Только поевши молочного супу, Лаптев сообразил, как это, в сущности, было некстати, что он пришел сюда обедать. Дама была смущена, все время улыбалась, показывая зубы. Панауров объяснял научно, что такое влюбленность и от чего она происходит.
– Мы тут имеем дело с одним из явлений электричества, – говорил он по-французски, обращаясь к даме. – В коже каждого человека заложены микроскопические железки, которые содержат в себе токи. Если вы встречаетесь с особью, токи которой параллельны вашим, то вот вам и любовь.
Когда Лаптев вернулся домой и сестра спросила, где он был, ему стало неловко и он ничего не ответил.
Все время до свадьбы он чувствовал себя в ложном положении. Любовь его с каждым днем становилась все сильнее, и Юлия казалась ему поэтической и возвышенной, но все же взаимной любви не было, а сущность была та, что он покупал, а она продавалась.
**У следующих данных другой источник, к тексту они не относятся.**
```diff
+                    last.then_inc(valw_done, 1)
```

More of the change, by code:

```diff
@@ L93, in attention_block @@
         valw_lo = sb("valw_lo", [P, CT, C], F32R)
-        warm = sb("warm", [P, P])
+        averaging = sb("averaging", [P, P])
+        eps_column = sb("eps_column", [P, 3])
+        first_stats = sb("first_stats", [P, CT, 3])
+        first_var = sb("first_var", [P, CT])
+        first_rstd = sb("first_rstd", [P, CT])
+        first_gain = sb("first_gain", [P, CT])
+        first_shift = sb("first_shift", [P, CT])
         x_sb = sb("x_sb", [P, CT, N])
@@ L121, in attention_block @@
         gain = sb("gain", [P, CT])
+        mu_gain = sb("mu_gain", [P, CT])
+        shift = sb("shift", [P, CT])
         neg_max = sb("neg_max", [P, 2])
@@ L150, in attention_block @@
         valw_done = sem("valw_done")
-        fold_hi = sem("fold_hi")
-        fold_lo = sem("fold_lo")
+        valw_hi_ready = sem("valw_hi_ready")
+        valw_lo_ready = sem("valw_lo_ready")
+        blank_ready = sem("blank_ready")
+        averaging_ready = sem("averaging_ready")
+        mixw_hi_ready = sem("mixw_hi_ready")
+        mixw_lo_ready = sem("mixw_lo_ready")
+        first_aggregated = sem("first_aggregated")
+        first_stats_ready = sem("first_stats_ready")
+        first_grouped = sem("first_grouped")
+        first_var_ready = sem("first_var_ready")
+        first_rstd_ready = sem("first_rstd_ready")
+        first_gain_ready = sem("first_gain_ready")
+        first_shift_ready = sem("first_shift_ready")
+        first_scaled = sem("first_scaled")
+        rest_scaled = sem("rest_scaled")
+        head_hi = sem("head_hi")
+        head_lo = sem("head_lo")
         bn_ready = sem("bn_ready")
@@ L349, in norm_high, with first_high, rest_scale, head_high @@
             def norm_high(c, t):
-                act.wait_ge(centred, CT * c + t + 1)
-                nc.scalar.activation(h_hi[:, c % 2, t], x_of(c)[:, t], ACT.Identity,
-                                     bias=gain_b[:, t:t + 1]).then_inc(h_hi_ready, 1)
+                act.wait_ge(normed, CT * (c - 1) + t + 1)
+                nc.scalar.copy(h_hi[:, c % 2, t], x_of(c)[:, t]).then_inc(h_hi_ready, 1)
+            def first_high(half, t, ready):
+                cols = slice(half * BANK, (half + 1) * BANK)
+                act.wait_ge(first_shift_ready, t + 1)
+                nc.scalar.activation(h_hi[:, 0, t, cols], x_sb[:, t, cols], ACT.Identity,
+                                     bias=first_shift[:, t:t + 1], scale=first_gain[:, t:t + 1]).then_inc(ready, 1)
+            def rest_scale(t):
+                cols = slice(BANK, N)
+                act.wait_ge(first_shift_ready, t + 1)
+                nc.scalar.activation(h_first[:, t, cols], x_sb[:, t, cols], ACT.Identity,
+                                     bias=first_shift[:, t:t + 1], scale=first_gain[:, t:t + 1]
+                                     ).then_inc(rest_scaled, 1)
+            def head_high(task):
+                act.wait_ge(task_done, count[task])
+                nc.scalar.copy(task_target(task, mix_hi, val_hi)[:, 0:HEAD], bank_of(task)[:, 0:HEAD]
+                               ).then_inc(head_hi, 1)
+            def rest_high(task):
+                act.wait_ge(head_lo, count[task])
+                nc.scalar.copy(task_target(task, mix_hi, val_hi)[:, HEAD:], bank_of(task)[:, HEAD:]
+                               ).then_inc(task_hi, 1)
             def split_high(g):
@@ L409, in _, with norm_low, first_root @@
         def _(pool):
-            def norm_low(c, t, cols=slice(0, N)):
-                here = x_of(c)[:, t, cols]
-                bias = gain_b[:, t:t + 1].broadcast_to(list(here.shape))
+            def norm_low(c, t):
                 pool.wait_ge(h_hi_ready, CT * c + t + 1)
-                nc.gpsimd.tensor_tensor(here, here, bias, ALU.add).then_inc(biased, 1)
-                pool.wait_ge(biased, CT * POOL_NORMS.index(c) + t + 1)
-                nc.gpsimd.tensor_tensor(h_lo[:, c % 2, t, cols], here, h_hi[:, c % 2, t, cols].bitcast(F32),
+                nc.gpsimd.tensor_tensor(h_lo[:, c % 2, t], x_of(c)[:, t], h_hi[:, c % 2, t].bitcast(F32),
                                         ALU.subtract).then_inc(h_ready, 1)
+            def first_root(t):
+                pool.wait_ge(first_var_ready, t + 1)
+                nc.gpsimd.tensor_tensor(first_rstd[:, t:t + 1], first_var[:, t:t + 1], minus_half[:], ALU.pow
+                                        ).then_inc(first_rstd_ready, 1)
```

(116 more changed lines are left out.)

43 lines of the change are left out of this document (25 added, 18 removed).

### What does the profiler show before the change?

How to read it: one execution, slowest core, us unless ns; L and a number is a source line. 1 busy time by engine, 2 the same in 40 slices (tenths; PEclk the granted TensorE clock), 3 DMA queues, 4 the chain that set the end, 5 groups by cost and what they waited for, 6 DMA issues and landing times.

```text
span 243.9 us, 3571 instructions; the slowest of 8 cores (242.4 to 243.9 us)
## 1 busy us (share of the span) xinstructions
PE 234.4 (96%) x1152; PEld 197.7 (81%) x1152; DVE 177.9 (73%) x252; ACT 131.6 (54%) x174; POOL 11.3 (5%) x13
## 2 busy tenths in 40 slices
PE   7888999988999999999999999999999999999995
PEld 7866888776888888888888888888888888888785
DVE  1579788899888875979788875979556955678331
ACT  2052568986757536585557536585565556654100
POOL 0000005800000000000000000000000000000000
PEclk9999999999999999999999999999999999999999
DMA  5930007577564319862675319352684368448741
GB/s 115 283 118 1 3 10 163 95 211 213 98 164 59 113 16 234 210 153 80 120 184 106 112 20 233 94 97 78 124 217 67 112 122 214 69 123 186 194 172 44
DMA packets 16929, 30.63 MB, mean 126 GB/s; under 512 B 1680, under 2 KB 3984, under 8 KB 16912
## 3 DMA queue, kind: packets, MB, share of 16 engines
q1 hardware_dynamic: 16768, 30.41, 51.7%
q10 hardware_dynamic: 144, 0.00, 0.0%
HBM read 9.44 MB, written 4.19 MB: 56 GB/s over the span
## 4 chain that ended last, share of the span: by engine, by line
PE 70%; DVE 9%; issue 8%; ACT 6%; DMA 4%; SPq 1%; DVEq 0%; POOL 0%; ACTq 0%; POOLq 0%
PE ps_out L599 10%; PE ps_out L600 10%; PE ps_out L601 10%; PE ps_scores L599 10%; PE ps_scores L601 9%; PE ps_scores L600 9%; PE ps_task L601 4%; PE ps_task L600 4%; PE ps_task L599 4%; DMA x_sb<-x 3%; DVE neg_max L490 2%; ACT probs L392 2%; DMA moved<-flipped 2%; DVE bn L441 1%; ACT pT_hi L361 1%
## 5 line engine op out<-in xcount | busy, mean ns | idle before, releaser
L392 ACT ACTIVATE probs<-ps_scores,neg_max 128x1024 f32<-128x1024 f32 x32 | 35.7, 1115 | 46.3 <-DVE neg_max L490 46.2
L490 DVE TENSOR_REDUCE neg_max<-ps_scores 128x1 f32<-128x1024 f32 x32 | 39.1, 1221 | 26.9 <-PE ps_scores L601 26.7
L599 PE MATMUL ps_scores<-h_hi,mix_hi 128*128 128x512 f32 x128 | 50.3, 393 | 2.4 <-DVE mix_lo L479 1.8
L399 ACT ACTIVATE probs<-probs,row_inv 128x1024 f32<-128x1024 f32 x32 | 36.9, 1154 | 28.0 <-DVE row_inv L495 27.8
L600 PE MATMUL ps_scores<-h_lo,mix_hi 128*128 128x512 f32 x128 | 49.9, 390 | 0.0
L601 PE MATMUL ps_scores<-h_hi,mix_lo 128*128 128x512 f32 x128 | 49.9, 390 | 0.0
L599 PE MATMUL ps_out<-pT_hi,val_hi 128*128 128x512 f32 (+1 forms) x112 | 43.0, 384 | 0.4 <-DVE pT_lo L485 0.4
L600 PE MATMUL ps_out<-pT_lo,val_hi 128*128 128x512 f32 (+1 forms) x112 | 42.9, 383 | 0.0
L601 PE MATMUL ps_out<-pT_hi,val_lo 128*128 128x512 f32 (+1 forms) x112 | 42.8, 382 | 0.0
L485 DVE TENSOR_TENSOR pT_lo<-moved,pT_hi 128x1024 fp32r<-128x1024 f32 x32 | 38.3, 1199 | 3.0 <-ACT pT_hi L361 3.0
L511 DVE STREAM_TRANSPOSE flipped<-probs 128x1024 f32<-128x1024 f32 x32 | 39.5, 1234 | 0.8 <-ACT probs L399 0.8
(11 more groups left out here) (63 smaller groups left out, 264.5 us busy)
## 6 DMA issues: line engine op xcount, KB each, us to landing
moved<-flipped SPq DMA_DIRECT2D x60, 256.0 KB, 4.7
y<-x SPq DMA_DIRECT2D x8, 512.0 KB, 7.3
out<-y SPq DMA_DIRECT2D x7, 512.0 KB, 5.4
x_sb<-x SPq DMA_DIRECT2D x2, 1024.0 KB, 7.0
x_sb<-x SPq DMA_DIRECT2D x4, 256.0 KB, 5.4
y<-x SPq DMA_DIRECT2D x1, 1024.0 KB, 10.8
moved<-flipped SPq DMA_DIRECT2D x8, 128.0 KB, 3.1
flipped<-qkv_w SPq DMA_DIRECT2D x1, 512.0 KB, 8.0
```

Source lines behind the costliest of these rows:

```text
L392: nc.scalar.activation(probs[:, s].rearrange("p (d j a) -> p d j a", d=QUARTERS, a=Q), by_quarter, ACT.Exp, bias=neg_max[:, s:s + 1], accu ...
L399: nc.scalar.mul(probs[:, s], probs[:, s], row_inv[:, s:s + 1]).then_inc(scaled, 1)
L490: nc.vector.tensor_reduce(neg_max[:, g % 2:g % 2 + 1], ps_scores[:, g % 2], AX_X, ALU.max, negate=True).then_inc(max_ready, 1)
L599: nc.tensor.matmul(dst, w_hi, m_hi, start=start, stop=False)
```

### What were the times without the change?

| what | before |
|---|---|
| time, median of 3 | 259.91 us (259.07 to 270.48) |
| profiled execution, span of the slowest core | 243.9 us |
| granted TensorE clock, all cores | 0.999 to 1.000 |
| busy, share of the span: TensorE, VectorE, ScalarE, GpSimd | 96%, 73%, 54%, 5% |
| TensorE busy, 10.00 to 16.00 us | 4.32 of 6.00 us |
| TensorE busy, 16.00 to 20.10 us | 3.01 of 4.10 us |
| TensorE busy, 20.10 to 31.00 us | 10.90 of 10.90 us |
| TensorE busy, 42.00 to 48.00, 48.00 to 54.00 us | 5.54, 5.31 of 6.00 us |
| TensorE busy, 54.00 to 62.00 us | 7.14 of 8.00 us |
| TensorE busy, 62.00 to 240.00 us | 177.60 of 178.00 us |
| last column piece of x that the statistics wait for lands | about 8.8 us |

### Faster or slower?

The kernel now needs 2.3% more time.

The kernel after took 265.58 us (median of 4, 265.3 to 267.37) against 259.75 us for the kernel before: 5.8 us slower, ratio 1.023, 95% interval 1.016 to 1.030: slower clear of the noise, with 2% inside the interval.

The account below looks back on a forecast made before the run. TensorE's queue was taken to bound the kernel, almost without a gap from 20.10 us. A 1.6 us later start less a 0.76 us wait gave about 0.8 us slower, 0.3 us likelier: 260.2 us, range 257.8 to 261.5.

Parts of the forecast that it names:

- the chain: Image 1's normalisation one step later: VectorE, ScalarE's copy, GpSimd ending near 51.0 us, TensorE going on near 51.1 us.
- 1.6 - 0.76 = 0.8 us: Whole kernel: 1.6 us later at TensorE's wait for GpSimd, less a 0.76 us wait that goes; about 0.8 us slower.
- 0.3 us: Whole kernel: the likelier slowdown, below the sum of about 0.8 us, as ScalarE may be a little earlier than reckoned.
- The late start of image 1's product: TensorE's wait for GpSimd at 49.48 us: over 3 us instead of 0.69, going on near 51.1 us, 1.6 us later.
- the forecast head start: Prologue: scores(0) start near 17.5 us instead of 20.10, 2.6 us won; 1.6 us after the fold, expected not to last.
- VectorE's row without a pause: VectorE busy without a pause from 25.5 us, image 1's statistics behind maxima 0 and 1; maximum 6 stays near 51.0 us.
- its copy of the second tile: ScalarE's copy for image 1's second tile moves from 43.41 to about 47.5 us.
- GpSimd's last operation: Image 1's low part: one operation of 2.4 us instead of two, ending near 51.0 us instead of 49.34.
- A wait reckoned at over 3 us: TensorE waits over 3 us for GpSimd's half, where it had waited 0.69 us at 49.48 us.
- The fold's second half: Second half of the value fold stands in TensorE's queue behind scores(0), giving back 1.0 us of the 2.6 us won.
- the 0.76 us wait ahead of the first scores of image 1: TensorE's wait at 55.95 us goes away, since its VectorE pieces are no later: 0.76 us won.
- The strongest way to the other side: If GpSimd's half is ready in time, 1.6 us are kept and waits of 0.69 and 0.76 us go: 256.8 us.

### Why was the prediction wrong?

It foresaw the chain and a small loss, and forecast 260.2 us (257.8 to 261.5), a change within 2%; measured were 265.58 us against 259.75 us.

Иногда, раздумавшись, он приходил просто в отчаяние и спрашивал себя: не бежать ли? Он уже не спал по целым ночам и все думал о том, как он после свадьбы встретится в Москве с госпожой, которую в своих письмах к друзьям называл «особой», и как его отец и брат, люди тяжелые, отнесутся к его женитьбе и к Юлии. Он боялся, что отец при первой же встрече скажет Юлии какую-нибудь грубость. А с братом Федором в последнее время происходило что-то странное. Он в своих длинных письмах писал о важности здоровья, о влиянии болезней на психическое состояние, о том, что такое религия, но ни слова о Москве и о делах. Письма эти раздражали Лаптева, и ему казалось, что характер брата меняется к худшему.
Свадьба была в сентябре. Венчание происходило в церкви Петра и Павла, после обедни, и в тот же день молодые уехали в Москву. Когда Лаптев и его жена, в черном платье со шлейфом, уже по виду не девушка, а настоящая дама, прощались с Ниной Федоровной, все лицо у больной покривилось, но из сухих глаз не вытекло ни одной слезы. Она сказала:
– Если, не дай бог, умру, возьмите к себе моих девочек.
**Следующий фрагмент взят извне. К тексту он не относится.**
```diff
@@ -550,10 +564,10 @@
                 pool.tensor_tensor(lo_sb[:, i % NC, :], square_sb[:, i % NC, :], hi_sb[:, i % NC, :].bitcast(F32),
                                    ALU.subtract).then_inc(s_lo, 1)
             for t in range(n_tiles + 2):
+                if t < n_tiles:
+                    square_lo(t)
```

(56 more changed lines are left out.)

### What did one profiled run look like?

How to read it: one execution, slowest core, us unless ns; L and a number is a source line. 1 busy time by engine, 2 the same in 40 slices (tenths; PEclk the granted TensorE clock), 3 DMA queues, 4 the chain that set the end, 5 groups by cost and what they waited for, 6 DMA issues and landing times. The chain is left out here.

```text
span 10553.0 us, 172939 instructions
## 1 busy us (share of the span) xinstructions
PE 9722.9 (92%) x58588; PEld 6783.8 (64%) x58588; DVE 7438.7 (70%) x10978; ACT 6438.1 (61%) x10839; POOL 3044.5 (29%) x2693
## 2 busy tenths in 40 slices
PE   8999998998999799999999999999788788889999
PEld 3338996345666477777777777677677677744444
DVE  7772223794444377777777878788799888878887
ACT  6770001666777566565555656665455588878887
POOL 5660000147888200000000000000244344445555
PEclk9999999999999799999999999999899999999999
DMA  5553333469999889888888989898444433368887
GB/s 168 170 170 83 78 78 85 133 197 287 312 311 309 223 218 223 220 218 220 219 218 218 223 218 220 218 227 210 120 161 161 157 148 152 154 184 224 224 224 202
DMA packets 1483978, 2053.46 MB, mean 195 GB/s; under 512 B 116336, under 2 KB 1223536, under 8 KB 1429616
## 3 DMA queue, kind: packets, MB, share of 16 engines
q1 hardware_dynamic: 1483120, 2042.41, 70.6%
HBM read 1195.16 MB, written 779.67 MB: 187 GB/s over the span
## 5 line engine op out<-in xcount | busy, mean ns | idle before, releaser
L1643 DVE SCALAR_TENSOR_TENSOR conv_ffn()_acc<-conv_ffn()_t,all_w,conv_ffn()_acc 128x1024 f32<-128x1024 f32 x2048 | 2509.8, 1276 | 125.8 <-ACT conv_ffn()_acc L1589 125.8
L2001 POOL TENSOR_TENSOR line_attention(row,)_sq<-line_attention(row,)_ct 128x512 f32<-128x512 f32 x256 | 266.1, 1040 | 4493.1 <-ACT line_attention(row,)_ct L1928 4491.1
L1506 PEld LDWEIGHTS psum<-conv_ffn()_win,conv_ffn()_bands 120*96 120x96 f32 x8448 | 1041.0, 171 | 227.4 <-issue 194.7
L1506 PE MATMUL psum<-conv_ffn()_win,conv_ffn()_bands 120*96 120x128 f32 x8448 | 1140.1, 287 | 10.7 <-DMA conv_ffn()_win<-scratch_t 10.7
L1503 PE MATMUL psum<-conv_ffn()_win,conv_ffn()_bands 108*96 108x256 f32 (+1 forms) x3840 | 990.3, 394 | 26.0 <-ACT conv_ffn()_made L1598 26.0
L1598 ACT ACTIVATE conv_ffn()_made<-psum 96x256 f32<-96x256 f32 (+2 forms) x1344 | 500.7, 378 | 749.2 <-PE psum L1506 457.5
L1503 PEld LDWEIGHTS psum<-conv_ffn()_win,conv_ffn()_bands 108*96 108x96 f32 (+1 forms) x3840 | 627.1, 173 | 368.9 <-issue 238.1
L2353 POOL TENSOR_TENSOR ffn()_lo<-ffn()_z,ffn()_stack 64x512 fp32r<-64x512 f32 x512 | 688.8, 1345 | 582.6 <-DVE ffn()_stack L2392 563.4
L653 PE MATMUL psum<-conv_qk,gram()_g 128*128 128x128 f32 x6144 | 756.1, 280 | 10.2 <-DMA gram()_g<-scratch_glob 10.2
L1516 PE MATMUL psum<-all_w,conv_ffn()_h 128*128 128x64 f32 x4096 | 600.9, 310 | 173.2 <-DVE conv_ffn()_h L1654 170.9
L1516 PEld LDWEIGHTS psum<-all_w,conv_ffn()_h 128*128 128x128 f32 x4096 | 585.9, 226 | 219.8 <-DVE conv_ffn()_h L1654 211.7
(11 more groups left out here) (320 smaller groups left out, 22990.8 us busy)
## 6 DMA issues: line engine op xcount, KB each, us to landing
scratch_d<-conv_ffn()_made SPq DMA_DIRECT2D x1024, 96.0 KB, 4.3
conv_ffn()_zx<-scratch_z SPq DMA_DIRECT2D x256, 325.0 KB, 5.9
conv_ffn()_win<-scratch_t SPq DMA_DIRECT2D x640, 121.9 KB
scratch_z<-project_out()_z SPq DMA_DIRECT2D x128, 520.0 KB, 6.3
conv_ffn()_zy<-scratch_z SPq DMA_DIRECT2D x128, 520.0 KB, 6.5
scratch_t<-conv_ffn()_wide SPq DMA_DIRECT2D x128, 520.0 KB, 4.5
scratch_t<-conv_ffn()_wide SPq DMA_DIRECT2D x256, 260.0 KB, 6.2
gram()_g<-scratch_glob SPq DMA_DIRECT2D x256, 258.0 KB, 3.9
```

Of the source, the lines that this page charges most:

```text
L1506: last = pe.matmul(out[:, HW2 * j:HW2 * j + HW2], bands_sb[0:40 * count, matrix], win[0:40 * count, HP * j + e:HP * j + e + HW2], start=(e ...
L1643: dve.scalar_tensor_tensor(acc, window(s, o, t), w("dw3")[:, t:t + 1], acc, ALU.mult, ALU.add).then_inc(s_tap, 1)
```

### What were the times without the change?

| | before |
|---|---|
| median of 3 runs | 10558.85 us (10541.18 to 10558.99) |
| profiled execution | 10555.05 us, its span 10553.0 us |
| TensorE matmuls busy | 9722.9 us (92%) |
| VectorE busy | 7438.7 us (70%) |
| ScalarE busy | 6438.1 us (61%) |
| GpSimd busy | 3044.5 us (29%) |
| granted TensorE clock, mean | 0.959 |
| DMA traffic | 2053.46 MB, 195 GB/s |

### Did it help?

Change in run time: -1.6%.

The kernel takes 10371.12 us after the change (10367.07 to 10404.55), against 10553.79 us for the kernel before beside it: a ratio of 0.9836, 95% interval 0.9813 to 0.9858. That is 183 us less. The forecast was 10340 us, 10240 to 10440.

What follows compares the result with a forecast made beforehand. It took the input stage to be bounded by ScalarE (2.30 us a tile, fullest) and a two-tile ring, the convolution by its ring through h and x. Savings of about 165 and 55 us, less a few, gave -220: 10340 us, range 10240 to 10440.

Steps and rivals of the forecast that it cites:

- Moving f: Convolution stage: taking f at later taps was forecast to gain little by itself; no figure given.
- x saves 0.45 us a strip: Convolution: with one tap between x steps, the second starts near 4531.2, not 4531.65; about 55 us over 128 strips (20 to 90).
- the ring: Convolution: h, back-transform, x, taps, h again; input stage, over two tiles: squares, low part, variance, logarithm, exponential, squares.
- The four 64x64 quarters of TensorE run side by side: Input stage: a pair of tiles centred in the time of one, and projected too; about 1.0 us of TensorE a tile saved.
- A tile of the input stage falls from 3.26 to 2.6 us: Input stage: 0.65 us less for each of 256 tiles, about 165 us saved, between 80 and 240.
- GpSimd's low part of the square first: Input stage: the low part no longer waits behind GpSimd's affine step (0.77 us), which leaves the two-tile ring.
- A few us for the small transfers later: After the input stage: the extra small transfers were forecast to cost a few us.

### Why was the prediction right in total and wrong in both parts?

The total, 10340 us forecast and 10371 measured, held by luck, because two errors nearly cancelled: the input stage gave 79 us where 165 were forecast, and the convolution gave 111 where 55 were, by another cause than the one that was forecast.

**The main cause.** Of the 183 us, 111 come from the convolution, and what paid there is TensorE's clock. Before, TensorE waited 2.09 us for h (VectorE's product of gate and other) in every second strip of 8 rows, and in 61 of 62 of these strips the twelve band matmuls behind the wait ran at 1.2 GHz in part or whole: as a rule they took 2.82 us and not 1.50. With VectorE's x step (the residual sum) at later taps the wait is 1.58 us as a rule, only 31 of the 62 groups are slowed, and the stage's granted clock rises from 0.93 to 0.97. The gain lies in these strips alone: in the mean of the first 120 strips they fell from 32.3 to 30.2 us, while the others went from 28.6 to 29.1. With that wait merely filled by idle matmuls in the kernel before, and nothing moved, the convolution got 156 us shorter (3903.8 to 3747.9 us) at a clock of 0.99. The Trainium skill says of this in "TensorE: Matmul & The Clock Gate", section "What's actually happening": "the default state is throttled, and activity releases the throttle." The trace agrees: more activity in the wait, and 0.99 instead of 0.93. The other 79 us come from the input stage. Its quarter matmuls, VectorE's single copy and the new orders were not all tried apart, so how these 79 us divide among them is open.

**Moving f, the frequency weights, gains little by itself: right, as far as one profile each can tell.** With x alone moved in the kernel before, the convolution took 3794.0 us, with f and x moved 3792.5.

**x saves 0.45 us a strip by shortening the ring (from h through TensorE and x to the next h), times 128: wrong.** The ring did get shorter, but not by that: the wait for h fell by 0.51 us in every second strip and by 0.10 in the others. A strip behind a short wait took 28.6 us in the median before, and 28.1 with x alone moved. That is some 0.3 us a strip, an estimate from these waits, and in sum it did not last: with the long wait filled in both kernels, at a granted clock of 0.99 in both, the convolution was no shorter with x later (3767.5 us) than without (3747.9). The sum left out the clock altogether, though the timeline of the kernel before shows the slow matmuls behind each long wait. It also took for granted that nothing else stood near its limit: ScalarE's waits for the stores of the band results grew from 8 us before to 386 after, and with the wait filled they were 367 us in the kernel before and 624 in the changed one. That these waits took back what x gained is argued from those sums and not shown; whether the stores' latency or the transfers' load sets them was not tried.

– О, обещаю вам! – ответила Юлия Сергеевна, и у нее тоже стали нервно подергиваться губы и веки.
– Я приеду к тебе в октябре, – сказал Лаптев, растроганный. – Выздоравливай, моя дорогая.
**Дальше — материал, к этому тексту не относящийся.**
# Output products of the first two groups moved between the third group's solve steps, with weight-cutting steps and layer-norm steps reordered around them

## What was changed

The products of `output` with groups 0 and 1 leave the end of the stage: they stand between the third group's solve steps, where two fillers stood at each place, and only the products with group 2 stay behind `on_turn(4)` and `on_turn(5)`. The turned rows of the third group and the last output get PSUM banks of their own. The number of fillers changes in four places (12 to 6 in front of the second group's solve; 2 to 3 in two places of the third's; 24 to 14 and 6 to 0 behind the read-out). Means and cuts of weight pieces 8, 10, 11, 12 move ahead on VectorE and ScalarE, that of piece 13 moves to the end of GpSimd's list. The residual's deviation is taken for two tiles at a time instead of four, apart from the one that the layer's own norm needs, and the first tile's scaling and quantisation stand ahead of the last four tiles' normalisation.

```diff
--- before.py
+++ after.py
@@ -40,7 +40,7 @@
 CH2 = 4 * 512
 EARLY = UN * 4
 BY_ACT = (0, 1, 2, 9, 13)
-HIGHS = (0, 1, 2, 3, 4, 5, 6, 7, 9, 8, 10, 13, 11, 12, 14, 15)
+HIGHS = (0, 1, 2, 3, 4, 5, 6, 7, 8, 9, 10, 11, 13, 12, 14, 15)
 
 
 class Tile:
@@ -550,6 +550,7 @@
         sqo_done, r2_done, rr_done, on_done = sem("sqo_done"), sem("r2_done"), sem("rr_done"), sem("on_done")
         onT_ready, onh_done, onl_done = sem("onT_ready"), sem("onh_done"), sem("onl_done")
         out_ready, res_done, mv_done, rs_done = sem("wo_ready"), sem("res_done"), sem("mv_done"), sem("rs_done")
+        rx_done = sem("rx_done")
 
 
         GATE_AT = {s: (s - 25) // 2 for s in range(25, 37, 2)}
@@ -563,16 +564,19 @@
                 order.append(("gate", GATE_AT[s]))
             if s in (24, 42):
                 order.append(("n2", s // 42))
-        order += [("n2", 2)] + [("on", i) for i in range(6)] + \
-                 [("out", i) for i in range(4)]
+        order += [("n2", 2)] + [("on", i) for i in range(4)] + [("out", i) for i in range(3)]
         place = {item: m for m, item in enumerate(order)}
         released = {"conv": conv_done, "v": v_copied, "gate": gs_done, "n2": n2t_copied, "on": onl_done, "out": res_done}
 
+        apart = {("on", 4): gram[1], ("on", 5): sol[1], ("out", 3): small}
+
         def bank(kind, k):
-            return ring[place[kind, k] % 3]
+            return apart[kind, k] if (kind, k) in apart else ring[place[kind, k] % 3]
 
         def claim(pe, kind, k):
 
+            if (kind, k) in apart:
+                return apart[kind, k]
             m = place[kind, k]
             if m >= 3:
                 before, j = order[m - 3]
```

Они ехали в отдельном купе. Обоим было грустно и неловко. Она сидела в углу, не снимая шляпы, и делала вид, что дремлет, а он лежал против нее на диване, и его беспокоили разные мысли: об отце, об «особе», о том, понравится ли Юлии его московская квартира. И, поглядывая на жену, которая не любила его, он думал уныло: «Зачем это произошло?»